In similar fashion, the metaverse is about the convergence of several developments, all of which involve step changes in technological capability:
As the convergence proceeds, it’s worth trying to untangle the hype from the likely reality and so gain a clearer view of where the potential value lies. (Remember that out of the ashes of the dot-com meltdown rose a global e-commerce market worth almost $5 trillion in 2021.) While any predictions of what the future holds will almost certainly be off-base, forward-looking companies may want to experiment with the new technologies and possibly invest in young metaverse players or emerging technologies in order to assess the potential of extended reality for their products, services, and operations.
First, what exactly is the metaverse? For a word that’s thrown around a lot, precise definitions are hard to come by. As Eric Ravenscraft recently observed in Wired, if you replace “metaverse” with “cyberspace,” the meaning of the sentence will not change in 90% of cases.
Enthusiasts see the metaverse as the next generation of the internet, a virtual, interconnected reality seamlessly woven into our physical world. Thanks to AR and VR, the argument goes, real and virtual social, consumer, and business experiences will become intertwined. Gamers are already familiar with this notion—albeit usually in two dimensions—but games are only the beginning. Millions of users now gather at virtual 3D concerts, shop in virtual malls with virtual currencies, and own fully customized virtual homes. They have innovative virtual experiences, such as Travis Scott’s concert on Fortnite. They also participate in a sizable and growing virtual-asset economy, buying, selling, and creating goods such as clothing, real estate, art, and currency. In 2021, more than $40 billion was spent on nonfungible tokens (NFTs)—certificates of ownership of digital assets—according to the Financial Times. Goldman Sachs predicts “as much as an $8 trillion opportunity on the revenue and monetization side” of the metaverse.
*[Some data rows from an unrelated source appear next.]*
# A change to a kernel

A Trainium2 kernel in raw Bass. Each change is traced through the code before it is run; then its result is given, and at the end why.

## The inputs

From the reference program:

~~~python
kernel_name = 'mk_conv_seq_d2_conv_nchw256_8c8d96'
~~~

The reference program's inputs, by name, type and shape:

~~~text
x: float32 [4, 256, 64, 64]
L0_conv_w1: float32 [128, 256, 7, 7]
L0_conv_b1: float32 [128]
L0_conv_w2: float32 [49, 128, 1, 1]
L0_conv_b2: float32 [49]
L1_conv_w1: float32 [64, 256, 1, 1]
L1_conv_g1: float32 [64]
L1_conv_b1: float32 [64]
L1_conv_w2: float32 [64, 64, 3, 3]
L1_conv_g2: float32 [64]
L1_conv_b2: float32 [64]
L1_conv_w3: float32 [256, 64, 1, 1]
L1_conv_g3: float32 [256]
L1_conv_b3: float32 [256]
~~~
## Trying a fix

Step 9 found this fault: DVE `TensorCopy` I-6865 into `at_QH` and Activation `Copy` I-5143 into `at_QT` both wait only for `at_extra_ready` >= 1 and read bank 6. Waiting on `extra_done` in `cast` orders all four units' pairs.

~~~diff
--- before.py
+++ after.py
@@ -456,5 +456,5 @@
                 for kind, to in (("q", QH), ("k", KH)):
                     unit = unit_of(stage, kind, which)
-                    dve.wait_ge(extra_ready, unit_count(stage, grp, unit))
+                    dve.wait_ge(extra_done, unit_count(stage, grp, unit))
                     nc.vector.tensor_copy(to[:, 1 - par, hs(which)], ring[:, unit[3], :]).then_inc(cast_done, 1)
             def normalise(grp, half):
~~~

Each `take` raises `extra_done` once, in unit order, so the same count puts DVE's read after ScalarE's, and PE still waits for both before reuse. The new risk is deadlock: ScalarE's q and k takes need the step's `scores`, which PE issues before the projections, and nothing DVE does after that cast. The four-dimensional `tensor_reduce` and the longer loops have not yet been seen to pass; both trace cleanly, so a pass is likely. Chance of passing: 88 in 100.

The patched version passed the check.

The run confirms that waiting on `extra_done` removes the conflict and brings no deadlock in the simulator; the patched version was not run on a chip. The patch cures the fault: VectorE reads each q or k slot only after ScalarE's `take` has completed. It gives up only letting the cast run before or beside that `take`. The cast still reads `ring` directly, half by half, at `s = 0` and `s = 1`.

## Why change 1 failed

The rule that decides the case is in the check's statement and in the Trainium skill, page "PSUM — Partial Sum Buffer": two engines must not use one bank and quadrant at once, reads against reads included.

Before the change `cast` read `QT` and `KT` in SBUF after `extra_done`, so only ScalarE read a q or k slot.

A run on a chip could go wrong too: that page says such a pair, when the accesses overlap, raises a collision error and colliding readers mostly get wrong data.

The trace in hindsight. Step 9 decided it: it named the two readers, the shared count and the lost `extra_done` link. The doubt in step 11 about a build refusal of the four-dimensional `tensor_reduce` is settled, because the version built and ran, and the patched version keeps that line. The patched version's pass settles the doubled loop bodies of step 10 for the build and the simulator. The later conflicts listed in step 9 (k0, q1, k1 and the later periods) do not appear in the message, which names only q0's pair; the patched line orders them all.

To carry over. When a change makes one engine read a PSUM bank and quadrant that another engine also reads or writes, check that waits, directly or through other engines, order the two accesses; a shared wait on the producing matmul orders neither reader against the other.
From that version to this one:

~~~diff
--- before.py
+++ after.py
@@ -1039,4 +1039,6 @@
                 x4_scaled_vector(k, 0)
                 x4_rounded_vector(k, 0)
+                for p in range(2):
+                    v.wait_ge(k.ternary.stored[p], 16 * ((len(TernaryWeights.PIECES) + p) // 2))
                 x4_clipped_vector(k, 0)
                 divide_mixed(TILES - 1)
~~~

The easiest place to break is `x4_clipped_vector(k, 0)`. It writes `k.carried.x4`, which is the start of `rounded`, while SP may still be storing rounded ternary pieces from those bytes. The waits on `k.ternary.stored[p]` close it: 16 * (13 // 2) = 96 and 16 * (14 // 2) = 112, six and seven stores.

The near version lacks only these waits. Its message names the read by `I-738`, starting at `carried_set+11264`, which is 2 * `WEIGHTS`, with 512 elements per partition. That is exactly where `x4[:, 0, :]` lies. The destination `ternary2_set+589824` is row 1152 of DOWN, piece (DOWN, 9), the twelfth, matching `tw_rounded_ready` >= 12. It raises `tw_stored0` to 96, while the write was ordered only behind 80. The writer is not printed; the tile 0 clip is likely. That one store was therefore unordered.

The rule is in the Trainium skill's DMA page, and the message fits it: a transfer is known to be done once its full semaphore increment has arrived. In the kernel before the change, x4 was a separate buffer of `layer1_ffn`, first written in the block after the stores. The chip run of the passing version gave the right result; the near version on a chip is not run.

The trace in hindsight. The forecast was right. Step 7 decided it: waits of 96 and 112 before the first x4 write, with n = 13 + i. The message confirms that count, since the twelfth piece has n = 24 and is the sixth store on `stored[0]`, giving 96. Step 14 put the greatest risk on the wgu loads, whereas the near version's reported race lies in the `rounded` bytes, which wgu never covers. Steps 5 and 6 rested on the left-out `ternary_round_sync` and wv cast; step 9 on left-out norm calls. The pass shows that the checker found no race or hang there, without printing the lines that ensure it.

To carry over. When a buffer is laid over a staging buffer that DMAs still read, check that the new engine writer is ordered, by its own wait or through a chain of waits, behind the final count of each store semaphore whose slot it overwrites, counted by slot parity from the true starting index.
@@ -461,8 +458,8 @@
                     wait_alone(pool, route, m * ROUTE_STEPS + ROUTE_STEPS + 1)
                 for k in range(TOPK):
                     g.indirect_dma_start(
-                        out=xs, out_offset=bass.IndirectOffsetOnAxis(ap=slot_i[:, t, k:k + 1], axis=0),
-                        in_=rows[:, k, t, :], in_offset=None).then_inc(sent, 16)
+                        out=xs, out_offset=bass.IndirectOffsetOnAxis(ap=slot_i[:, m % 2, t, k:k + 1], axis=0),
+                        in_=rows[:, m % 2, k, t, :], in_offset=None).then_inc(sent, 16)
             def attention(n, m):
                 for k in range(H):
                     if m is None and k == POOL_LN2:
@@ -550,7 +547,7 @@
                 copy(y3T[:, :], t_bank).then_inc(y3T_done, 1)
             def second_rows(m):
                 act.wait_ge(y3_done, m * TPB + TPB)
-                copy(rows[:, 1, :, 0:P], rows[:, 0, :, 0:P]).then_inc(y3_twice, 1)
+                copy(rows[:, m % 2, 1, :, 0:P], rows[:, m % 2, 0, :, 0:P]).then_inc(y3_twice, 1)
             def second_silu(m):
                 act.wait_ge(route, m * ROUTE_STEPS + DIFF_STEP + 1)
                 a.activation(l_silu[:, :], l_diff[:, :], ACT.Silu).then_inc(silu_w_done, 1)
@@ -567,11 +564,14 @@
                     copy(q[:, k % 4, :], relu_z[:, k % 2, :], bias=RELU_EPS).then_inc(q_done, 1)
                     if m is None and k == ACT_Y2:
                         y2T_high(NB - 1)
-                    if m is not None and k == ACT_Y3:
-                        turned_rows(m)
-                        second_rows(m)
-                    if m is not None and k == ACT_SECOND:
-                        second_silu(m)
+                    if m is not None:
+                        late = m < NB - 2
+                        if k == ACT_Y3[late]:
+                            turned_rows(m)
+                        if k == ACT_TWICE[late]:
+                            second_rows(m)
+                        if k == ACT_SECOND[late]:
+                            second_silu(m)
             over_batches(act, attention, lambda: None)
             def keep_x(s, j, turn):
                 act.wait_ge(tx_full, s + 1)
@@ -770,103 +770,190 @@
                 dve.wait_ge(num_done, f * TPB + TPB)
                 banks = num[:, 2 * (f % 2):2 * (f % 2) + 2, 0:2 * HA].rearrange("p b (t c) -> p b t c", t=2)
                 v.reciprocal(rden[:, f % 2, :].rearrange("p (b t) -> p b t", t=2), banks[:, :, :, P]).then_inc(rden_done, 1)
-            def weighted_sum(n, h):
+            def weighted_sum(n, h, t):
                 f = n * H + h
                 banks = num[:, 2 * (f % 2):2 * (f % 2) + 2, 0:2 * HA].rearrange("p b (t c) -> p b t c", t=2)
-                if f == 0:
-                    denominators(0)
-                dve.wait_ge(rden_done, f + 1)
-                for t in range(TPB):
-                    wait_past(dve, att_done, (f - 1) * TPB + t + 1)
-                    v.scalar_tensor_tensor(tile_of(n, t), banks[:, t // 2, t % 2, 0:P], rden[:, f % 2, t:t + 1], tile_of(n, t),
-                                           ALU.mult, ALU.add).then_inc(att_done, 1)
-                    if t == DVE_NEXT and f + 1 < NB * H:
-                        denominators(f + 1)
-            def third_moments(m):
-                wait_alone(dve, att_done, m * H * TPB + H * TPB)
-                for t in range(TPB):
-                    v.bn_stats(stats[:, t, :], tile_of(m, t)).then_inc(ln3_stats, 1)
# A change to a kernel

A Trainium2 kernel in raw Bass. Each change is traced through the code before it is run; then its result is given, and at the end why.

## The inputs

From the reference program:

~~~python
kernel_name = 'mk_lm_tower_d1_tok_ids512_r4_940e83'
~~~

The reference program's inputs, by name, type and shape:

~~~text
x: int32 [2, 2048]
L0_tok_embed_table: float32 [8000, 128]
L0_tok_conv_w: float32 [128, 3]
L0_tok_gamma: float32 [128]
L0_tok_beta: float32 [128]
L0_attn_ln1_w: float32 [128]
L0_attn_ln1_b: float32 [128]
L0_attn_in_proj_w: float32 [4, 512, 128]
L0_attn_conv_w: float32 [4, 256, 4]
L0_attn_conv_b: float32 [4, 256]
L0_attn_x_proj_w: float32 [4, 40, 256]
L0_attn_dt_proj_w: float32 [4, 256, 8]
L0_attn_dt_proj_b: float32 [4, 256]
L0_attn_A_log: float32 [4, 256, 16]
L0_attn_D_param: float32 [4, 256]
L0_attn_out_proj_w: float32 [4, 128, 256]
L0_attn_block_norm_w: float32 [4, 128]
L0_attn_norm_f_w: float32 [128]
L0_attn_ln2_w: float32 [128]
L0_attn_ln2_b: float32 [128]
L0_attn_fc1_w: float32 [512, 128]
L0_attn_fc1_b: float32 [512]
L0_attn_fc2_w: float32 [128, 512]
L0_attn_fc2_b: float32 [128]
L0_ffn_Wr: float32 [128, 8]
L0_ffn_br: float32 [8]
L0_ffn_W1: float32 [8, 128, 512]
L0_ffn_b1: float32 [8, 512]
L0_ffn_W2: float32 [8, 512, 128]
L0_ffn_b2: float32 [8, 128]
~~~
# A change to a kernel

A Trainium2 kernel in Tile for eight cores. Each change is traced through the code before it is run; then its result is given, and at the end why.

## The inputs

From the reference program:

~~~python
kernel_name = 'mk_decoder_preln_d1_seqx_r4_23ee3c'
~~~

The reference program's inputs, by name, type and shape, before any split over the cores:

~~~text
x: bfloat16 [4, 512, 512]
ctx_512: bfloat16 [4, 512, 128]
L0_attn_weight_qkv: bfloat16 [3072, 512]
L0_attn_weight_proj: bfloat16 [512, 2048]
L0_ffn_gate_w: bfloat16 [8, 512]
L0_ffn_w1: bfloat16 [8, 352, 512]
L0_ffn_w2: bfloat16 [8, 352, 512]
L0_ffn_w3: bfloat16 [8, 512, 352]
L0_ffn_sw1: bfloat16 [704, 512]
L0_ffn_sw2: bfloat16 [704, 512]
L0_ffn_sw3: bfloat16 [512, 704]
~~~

Morgan Stanley likewise sees an $8 trillion metaverse market—in China alone.
Others are more circumspect. While they don’t deny the attractions of decentralized finance and the internet iteration known as Web3—or the activity each has spawned—they point to the long history of financial bubbles. They also cite, as a good reason to hedge one’s bets, the absence of easy to traverse bridges between the world of cryptocurrencies and the “real” economy where fiat currencies rule.
Companies tap into the metaverse in a rudimentary way when they hold meetings using virtual-conferencing apps such as Zoom or Microsoft Teams. Indeed, much of the value of the metaverse may ultimately lie not in consumer but in business applications, such as virtual meetings and training sessions, new-product design capabilities, or the ability to give customers the experience of a virtual home or vehicle before buying a real one.
This is the view embraced by Microsoft’s CEO, Satya Nadella, who told the Financial Times in February, “You and I will be sitting on a conference room table soon with either our avatars or our holograms or even 2D surfaces with surround audio. Guess what? The place where we have been doing that forever . . . is gaming. And so, the way we will even approach the system side of what we’re going to build for the metaverse is, essentially, democratise the game building . . . and bring it to anybody who wants to build any space and have essentially, people, places, [and] things digitised and relating to each other with their body presence.”
Divergent views are hardly unusual when new technologies and models of business, finance, and commerce are rapidly taking shape and pushing against existing paradigms. But the metaverse is now starting to really come into focus. Let’s look at each of the three converging developments, and their associated technologies, in turn.
M-worlds are immersive applications that offer brands the possibility of reaching new audiences (notably, Gen Z users) in different ways. Able to run on mobile phones, tablets, PC browsers, and AR or VR headsets, they have multiple distinctive attributes. (See Exhibit 2.)
Each m-world is built to host its own virtual communities and content, and each has its own business model, rules, and user accounts. (See Exhibit 3.)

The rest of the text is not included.